Timing is equally important.  By the time some boards and management reach the conclusion that it is time to merge or to be acquired, time is often not on their side, and all aspects of these types of transactions must follow a litany of regulatory and legal requirements before any change of oversight and ownership can be accomplished.  The timing of many of these steps are not in the control of the institutions of higher education, but rather in the control of regulators and courts.  

There are dozens of moving parts to any conversation surrounding a merger or acquisition.  For example, institutions must conduct due diligence about the quality of academic programs, the economic health of involved institutions, real estate and human resources.  Relationships must be managed, including identification of key negotiators. It is critically important to manage communications – internally (e.g., board, leadership, students, faculty, staff, parents), externally (alumni, donors, community at large) and among institutions.  

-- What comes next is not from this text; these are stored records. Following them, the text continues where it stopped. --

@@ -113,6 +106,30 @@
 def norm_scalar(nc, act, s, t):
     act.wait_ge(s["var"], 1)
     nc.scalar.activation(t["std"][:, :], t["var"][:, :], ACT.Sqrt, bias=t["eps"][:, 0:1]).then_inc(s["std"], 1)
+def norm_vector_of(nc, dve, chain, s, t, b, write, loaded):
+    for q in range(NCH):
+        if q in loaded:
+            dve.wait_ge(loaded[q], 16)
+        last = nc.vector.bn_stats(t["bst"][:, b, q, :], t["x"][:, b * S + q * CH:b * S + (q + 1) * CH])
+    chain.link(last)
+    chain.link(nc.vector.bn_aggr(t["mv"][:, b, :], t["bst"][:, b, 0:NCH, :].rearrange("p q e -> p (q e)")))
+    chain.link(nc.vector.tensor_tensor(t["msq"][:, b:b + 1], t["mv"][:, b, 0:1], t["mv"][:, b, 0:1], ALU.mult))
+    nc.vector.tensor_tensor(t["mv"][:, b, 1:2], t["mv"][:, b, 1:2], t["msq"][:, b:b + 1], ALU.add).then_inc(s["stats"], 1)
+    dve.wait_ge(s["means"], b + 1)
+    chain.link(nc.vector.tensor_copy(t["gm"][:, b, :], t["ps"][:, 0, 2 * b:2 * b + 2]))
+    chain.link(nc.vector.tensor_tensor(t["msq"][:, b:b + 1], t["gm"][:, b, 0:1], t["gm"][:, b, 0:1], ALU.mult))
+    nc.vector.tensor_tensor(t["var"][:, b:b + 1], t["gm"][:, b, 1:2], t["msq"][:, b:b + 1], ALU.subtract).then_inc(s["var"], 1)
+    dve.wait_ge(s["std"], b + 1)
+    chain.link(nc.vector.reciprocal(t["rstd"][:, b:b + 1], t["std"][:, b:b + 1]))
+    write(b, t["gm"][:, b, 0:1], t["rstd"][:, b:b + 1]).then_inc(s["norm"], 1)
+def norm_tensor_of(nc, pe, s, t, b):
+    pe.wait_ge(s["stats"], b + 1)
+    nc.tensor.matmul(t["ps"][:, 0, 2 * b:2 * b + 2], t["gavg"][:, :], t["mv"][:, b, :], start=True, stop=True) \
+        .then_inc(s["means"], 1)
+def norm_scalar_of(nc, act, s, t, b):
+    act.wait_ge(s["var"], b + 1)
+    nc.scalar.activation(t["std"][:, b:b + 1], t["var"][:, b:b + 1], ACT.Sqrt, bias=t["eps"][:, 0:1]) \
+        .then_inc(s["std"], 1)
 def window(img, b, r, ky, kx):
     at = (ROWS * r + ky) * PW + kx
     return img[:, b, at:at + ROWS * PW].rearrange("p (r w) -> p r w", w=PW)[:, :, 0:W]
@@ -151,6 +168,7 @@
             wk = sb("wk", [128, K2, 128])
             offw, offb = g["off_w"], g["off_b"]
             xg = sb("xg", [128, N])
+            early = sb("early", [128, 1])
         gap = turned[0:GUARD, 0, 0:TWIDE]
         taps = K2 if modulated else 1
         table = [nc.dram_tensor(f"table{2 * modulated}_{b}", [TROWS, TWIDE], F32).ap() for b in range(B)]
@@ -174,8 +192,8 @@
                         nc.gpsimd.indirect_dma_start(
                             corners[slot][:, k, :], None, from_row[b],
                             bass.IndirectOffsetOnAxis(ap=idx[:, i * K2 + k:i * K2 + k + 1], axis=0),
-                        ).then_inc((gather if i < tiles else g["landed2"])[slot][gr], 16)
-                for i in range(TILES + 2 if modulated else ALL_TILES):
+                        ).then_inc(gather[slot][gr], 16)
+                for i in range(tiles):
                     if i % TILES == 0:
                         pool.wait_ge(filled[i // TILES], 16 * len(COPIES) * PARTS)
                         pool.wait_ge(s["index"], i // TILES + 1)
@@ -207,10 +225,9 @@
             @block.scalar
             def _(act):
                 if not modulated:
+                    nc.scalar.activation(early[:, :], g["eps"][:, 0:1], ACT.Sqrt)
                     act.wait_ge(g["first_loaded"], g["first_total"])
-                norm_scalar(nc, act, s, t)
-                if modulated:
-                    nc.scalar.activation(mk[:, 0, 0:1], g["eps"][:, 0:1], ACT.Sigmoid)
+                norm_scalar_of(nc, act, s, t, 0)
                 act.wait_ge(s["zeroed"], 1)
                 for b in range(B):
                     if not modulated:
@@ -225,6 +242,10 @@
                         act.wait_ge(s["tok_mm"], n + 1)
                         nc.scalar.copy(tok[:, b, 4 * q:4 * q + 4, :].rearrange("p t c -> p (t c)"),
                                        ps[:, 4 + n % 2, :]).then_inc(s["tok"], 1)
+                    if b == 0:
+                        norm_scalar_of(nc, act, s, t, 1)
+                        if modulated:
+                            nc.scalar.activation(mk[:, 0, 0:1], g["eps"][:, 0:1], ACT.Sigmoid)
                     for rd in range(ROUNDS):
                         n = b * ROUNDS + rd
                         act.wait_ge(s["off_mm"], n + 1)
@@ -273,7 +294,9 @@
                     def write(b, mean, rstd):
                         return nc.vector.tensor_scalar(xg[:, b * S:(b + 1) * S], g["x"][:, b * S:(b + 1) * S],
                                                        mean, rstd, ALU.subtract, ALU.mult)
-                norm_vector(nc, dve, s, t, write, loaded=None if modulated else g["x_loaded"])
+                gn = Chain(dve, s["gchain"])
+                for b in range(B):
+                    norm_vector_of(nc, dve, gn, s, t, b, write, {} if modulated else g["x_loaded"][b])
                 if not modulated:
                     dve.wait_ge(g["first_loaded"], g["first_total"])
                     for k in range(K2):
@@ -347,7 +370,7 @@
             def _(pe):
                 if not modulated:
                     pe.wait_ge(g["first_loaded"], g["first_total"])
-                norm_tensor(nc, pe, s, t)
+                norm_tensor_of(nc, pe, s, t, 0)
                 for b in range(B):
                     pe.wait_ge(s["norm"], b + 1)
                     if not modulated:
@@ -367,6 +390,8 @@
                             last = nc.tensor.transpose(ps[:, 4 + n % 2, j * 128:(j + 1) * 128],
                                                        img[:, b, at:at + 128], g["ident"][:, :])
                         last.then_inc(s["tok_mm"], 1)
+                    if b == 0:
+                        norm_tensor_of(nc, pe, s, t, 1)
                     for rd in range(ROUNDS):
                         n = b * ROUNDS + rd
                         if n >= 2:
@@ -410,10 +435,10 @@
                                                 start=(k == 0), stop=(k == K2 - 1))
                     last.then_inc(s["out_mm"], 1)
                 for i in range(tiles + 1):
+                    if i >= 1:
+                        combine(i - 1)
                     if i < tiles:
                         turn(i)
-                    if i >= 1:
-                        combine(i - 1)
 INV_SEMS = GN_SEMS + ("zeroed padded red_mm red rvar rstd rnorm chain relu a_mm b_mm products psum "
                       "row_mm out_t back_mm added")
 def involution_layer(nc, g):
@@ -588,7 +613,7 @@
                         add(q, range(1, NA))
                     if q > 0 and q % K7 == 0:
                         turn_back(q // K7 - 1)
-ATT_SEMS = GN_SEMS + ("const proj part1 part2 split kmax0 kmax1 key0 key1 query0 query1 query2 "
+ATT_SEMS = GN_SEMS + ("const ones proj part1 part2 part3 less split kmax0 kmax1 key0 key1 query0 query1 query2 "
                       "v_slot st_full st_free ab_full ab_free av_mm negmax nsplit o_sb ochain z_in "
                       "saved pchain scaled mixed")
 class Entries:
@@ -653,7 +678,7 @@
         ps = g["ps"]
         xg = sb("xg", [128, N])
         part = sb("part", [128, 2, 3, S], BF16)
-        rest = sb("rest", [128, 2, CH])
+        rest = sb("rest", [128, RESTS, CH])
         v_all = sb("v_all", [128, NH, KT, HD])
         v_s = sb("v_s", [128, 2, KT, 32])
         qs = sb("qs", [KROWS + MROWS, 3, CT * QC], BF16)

It is also critical to the success of any effort to assemble the right team.  Institutions need strong financial modeling with respect to anticipated revenue and expenses, debts and other liabilities.  Real estate will need to be appraised and assessments of facilities and academics must occur.   The list of legal issues to be addressed can be overwhelming, requiring experienced counsel to guide the institutions through various phases of negotiations and steps towards the ultimate merger or acquisition.  To begin, there are many different legal options that could lead to the ultimate goal of a newly created entity or change of management.  Lawyers work on term sheets, negotiations, contracts, indemnification agreements, advise about financial aid, labor and employment law issues, union contract issues, benefits alignment, policy alignment and much more.

As previously mentioned, the regulators will all play significant roles in the ability to bring a merger or acquisition to reality.  It is important to factor into timelines discussions with regulators, submission of appropriate paperwork, potential site visits, and regulator reviews and decision making (e.g., when they meet and whether deliberations involve entire commissions/council, executive committees, or individual officials).  For example, national accreditors will need to understand and approve a proposed transaction.  Specialized accreditors, where applicable, will need at least notification, and a possible substantive change submission, state accreditors have guidelines and regulations that need to be followed (this includes education departments and sometimes attorneys general and other agencies depending upon the academic programs impacted and depending upon whether the institutions are public, private and/or for-profit), and of course the U.S. Department of Education must approve of the transaction for purposed of updating ECARs and the ability for students to be eligible for financial aid.  

These points and many more were discussed at the recent ACAO Town Hall linked above.  Vidal Sassoon sums up the process of mergers and acquisitions well when he commented, “The only place where success comes before work is in the dictionary.”  These deals take a lot of time, patience, work, and energy.  The end result, however, should make it better for students, employees and host communities.